Adatom surface diffusion of catalytic metals on the anatase TiO2(101) surface

Titanium oxide is often decorated with metal nano-particles and either serves as a catalyst support or enables photocatalytic activity. The activity of these systems degrades over time due to catalytic particle agglomeration and growth by Ostwald ripening where adatoms dissociate from metal particles, diffuse across the surface and add to other metal particles. In this work, we use density functional theory calculations to study the diffusion mechanisms of select group VIII and 1B late-transition metal adatoms commonly used in catalysis and photocatalysis (Au, Ag, Cu, Pt, Rh, Ni, Co and Fe) on the anatase TiO2(101) surface. All metal adatoms preferentially occupy the bridge site between two 2-fold-coordinated oxygen anions (O2c). Surface migration was investigated by calculating the minimum energy pathway from one bridge site to another along three pathways: two in the [010] direction along a row of surface O2c anions and one in the [10] direction between two rows of surface O2c anions. For all adatoms, migration along the [010] direction is favored over migration along the [10] direction due to closer packing of the atoms in the [010] direction and therefore stronger adatom–surface interactions. As the adatom hops along the [010] direction, it preferentially moves through a metastable OTiO structure in which the adatom partially embeds itself within the surface, with the exception of Au, which remains above the surface. The adatoms migrate with relative activation energies of: Au (0.24 eV) < Ag (0.48 eV) < Rh (0.60 eV) < Co (0.78 eV) < Pt (0.84 eV) < Ni (0.86 eV) < Cu (1.23 eV) < Fe (1.79 eV) along the favored pathway.
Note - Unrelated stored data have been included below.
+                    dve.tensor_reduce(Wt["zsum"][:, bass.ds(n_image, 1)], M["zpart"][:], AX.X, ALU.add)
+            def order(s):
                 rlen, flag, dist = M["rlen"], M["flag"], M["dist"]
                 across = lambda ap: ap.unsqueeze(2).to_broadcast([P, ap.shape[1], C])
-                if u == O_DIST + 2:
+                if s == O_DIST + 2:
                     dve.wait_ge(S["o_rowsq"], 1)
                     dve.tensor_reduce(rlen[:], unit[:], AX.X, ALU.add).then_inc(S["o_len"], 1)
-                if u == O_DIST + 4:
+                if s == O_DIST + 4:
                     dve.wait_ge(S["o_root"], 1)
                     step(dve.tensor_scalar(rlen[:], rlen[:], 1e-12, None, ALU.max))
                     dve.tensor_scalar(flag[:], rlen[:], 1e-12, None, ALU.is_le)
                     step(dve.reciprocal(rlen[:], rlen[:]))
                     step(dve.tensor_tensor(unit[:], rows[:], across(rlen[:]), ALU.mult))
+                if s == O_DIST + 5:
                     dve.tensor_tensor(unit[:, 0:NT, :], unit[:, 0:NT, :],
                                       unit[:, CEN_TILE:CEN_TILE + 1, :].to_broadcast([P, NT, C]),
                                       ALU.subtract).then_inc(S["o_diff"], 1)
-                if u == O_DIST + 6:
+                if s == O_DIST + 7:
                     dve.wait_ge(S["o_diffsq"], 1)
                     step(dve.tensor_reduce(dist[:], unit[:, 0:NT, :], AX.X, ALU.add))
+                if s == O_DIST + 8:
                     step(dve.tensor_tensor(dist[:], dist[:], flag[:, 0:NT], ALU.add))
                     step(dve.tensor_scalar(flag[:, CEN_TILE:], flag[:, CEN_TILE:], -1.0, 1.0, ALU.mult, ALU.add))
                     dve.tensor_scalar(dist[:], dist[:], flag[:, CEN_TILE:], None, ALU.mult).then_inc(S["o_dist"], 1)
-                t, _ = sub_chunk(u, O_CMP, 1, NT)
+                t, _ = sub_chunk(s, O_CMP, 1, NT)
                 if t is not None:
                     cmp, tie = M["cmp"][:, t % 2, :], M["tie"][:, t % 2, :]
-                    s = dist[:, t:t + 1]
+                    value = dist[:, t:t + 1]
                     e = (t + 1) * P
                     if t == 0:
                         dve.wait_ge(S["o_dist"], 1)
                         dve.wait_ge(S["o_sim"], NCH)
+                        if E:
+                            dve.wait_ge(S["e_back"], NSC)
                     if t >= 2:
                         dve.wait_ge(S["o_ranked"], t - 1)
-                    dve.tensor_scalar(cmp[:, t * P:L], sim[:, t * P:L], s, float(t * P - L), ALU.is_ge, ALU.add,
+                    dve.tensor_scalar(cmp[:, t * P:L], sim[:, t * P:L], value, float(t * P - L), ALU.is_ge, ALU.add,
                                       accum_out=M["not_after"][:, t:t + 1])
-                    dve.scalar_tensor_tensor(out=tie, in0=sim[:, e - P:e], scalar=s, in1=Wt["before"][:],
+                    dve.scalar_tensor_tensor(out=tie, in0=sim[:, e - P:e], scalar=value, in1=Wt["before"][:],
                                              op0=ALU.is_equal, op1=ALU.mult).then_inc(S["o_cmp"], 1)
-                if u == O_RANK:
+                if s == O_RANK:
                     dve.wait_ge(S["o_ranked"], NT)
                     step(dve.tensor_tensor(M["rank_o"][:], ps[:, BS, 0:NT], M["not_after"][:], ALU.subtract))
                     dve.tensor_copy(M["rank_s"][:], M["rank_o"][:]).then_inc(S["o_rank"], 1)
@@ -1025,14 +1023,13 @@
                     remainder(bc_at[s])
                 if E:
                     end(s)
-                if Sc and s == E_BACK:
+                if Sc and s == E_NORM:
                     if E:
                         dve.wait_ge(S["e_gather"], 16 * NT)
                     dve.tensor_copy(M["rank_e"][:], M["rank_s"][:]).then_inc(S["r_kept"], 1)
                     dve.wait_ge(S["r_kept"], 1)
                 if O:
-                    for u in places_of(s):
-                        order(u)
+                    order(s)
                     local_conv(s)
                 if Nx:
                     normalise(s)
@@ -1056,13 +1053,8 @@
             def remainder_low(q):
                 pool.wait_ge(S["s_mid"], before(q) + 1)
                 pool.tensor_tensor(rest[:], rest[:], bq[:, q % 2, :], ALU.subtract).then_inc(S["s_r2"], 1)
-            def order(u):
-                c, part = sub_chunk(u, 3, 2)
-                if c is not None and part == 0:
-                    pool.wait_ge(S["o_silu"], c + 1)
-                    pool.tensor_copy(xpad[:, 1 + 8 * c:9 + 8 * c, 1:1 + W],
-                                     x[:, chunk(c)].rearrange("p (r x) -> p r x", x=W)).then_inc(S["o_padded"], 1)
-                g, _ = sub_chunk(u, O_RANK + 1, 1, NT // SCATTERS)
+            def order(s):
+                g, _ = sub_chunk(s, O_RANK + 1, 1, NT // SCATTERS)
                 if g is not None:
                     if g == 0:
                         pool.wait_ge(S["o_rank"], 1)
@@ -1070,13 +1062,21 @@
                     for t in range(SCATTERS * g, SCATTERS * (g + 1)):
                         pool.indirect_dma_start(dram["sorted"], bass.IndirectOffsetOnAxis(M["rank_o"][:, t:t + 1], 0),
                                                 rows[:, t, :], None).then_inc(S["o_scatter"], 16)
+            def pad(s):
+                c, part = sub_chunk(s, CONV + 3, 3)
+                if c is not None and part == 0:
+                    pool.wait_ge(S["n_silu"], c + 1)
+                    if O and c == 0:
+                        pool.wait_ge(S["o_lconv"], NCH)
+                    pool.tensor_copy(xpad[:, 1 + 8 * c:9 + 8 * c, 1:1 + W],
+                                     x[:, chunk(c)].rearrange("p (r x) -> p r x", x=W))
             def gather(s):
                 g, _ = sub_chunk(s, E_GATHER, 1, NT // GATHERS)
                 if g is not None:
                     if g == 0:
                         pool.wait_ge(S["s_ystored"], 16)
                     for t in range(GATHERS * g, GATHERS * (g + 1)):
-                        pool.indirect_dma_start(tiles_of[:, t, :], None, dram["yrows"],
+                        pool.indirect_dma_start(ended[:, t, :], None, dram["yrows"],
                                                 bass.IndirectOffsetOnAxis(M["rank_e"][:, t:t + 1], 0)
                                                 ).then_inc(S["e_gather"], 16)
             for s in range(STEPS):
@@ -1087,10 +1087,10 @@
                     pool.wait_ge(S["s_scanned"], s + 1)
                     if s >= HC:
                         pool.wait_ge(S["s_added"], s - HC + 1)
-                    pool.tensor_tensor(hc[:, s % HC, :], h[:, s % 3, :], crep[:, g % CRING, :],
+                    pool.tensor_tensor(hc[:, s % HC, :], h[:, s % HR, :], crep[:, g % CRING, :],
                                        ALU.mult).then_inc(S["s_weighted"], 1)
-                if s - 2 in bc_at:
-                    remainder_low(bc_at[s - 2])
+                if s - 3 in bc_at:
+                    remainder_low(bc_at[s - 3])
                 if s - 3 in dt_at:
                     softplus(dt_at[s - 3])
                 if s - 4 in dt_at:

This preference arises from the strength of adatom–surface bonding and the electronegativity difference between the metal adatom and the TiO2 surface. We found a linear correlation between the binding energy/electronegativity and the activation energy for hopping where stronger binding energies and more oxidized adatoms have higher activation energies for adatom migration. The linear correlation developed in this work enables rapid estimations of the hopping rates of other transition metal adatoms across the TiO2 surface.